Démagogie et surenchère

Des voix s'élèvent pour dénoncer toute "tentative de toucher à la Constitution".  Comme si on pouvait aujourd'hui (ou demain) faire les réformes nécessaires pour améliorer le système politique mauritanien sans changer le texte fondamental.

Rien de ce que demande – officiellement du moins – l'élite politique ne peut se faire sans "toucher" à la Constitution.

Jamais ces voix "indignées" n'ont été aussi fortes qu'à présent. Ni quand l'article 104 a été frauduleusement ajouté aux 103 articles de la Constitution de juillet 1991 rendant caduques toutes les dispositions garantissant les libertés publiques. Ni quand il y a eu les réformes de 2006.

On objecte aussi le manque de consensus en oubliant que la Mauritanie n'a jamais été aussi divisée qu'en juillet 1991, quand le CMSN de l'époque proposait le premier texte fondant la nouvelle démocratie. Le pays sortait alors de l'époque noire des exactions dont furent victimes toutes les organisations politiques et qui a été caractérisé par une volonté manifeste d'en découdre avec la communauté Pulhaar (purge au sein de l'Armée et de l'Administration, expropriation et expulsion des populations vers les pays voisins…).

Aucune de ces voix, assourdissantes aujourd'hui, n'a fait semblant de dénoncer quand le pays était effectivement divisé et que l'Autocratie de l'époque imposait son agenda et son texte. Pire, la plupart de ces gens – en tout cas ceux qui revendiquent la légitimité de parler "objectivement" aujourd'hui -, la plupart d'entre eux ont aidé à "tripatouiller" la Constitution, ont justifié et défendu toutes les fraudes et tous les arbitraires.

Il est vrai cependant que toute la classe politique et intellectuelle doit se mobiliser en ces heures déterminantes pour empêcher les dérives. La réforme constitutionnelle envisagée doit nécessairement aboutir à une refonte du système politique pour d'une part supprimer les institutions superflues et d'autre part renforcer le système de participation et de représentation.

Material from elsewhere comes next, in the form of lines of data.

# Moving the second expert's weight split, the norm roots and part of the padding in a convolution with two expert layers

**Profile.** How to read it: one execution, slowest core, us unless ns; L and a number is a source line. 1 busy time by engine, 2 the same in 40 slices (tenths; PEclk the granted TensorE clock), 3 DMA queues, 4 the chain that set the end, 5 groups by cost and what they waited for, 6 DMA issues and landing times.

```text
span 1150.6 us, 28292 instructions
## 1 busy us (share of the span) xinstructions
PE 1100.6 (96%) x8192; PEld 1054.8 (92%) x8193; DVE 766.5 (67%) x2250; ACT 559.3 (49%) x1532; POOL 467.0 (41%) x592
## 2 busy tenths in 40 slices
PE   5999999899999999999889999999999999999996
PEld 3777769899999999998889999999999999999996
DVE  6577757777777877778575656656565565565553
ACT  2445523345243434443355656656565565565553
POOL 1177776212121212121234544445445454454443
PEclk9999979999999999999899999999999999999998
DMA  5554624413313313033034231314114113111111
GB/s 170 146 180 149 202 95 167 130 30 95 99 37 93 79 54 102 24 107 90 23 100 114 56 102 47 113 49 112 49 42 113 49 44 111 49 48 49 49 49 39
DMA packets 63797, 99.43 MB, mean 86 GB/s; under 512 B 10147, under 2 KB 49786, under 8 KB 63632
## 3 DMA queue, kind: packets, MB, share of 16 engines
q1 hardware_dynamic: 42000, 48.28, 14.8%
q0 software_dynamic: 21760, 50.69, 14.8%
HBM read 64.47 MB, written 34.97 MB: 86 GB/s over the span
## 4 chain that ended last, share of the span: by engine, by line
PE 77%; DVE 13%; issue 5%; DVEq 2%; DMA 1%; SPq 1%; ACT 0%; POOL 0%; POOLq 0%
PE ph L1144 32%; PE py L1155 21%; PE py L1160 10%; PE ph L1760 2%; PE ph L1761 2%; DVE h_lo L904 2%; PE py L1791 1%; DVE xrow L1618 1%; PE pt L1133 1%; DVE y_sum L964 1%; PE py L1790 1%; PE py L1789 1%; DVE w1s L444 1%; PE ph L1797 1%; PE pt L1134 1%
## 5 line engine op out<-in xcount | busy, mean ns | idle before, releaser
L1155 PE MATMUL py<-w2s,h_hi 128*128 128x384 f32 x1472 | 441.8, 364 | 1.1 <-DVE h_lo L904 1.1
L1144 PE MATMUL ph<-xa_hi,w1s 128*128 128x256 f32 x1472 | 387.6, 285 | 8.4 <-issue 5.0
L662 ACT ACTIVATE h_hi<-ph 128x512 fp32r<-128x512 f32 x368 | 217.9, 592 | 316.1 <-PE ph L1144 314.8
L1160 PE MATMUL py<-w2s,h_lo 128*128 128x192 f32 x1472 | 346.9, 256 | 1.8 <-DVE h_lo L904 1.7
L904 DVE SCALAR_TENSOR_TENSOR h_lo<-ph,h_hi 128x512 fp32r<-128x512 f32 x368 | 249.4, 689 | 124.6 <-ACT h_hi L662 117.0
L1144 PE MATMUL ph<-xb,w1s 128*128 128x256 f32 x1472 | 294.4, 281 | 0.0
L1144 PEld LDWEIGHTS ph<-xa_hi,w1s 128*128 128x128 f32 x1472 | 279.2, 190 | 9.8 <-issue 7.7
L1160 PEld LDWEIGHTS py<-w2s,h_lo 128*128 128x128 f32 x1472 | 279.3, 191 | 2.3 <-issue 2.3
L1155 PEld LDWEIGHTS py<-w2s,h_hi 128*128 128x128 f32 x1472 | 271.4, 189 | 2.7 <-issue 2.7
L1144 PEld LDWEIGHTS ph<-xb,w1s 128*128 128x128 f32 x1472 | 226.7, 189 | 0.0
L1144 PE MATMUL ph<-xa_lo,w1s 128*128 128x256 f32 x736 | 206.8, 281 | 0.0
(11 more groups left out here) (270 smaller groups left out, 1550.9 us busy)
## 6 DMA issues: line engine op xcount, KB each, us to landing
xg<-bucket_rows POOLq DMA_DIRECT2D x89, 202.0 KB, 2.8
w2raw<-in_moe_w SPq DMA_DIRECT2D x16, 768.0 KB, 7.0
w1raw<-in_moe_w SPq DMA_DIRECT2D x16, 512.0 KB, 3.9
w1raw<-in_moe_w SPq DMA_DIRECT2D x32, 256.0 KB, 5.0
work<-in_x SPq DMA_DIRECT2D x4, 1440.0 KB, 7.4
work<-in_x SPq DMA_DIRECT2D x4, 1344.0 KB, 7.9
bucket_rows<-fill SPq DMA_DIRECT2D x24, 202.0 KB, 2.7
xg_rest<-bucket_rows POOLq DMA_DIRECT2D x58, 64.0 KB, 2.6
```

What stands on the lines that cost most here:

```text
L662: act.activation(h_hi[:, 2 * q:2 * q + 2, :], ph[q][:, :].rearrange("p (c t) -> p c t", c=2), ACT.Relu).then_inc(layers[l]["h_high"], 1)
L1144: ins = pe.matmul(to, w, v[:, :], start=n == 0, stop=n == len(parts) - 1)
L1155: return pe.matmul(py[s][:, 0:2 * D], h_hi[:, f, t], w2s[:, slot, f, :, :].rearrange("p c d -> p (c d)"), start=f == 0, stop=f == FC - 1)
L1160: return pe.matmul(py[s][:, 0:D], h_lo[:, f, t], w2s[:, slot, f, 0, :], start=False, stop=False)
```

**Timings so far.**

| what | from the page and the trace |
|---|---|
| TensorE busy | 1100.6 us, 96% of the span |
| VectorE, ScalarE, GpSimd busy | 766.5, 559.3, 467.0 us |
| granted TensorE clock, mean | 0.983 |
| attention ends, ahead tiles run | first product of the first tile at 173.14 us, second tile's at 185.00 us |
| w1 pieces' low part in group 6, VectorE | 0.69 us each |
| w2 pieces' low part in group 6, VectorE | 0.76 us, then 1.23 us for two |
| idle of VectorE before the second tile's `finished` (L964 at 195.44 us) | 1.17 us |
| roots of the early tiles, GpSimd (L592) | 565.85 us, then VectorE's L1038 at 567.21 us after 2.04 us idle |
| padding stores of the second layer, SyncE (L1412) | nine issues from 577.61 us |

La Médiature de la République et le Haut Conseil Islamique n'ont jamais fonctionné normalement. Alors que le Haut Conseil de la Fatwa et des Recours Gracieux, institution beaucoup plus récente, semble mieux adapté et plus efficient. Donc une redondance coûteuse et inutile.

La création des Conseils locaux et la régionalisation qui risque de s'en suivre, remet en cause la logique qui fait exister le Conseil économique et social d'aucun apport jusqu'à présent. En effet, les politiques de développement économique et social seront proposées à partir du local et des régions, le besoin d'un Conseil national n'a pas lieu.

Le renforcement de la Commission électorale indépendante et l'élargissement éventuel de sa composition et de ses prérogatives, ne peuvent se faire sans toucher au texte fondamental. Les réformes nécessaires au niveau du Conseil Constitutionnel notamment dans le mode de désignation de son président et de ses membres dépendent aussi de la révision du texte. Tout comme la CENI, la Haute Autorité de la Presse et de l'Audiovisuelle (HAPA) qui doit puiser sa légitimité de l'Autorité que lui confère le texte constitutionnel. Ce qui n'est pas le cas aujourd'hui. Le renforcement des pouvoirs législatifs et exécutifs ne peut se décider qu'au niveau du texte constitutionnel…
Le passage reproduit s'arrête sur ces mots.